*Supplied data*

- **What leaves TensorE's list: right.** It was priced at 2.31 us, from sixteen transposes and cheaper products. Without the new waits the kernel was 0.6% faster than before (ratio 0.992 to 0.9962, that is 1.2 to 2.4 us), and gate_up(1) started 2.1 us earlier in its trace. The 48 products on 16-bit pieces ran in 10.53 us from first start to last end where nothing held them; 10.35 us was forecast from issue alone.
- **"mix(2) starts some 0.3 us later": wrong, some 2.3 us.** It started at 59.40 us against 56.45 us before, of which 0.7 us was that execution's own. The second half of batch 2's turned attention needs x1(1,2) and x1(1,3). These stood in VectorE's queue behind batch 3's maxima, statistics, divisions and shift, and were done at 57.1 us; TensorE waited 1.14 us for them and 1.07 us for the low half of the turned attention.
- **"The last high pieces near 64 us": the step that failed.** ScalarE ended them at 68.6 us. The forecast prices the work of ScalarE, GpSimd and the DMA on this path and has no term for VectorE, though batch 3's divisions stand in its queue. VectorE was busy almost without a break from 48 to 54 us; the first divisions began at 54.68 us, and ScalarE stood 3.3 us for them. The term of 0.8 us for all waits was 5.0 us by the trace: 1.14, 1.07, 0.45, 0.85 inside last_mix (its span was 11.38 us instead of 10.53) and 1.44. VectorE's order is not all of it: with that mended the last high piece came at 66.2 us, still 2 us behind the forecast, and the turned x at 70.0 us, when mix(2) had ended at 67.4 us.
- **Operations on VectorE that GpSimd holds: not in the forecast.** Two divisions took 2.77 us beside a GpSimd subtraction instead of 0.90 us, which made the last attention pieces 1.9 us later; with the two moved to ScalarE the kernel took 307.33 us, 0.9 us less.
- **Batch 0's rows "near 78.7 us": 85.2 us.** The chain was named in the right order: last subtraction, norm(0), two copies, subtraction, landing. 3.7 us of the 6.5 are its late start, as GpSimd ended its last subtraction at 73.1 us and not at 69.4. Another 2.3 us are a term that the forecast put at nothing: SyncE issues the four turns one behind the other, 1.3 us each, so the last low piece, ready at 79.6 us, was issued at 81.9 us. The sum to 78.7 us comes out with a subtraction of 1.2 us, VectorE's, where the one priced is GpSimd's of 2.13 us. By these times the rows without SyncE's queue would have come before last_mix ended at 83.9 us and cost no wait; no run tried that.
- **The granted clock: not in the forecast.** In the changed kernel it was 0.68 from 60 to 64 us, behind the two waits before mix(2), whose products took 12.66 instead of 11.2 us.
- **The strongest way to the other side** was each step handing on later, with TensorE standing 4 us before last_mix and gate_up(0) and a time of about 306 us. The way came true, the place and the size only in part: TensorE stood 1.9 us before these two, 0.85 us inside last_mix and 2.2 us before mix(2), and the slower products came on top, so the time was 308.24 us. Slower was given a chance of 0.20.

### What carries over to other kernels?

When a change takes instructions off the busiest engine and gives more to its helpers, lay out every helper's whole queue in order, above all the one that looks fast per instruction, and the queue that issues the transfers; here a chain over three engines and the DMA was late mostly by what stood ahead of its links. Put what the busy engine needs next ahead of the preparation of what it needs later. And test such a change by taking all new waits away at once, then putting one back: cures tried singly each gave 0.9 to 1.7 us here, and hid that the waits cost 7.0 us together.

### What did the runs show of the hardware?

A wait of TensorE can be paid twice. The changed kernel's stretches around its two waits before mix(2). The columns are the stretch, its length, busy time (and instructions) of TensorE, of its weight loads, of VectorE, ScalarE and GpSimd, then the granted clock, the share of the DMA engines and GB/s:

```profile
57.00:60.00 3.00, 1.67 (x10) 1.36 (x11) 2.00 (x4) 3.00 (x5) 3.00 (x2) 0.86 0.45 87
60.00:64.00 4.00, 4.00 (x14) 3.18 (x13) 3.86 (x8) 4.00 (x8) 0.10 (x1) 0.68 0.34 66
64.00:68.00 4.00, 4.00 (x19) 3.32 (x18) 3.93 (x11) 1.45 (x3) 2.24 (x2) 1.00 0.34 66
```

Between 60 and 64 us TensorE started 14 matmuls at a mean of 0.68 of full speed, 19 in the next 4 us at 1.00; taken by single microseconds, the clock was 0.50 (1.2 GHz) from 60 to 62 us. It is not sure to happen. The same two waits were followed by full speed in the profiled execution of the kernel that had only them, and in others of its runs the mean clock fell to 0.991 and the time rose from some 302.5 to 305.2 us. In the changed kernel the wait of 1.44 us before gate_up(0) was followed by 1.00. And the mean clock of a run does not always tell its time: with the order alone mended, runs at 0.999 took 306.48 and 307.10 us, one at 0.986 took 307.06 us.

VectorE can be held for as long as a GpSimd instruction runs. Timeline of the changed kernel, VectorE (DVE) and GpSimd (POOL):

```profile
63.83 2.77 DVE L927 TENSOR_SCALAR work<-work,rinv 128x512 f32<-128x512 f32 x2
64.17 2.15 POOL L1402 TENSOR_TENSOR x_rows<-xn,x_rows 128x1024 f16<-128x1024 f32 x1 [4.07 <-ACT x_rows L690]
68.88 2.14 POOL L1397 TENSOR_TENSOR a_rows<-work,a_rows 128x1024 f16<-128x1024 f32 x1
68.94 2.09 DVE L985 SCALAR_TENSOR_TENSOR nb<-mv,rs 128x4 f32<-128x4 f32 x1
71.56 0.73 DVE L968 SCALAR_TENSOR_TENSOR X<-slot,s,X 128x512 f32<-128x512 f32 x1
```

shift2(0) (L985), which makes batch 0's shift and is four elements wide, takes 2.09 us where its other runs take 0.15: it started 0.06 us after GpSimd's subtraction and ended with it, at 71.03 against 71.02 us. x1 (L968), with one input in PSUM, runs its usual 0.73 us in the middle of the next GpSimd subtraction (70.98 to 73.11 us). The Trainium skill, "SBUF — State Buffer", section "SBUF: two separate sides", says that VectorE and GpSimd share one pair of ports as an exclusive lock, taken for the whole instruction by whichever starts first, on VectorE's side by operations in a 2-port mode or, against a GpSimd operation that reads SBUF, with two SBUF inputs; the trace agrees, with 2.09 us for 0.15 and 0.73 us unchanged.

*Task goal*
In the records above, some lines may contain the word "granted"; copy every one of them.

*Your solution*
- **The granted clock: not in the forecast.** In the changed kernel it was 0.68 from 60 to 64 us, behind the two waits before mix(2), whose products took 12.66 instead of 11.2 us.
A wait of TensorE can be paid twice. The changed kernel's stretches around its two waits before mix(2). The columns are the stretch, its length, busy time (and instructions) of TensorE, of its weight loads, of VectorE, ScalarE and GpSimd, then the granted clock, the share of the DMA engines and GB/s:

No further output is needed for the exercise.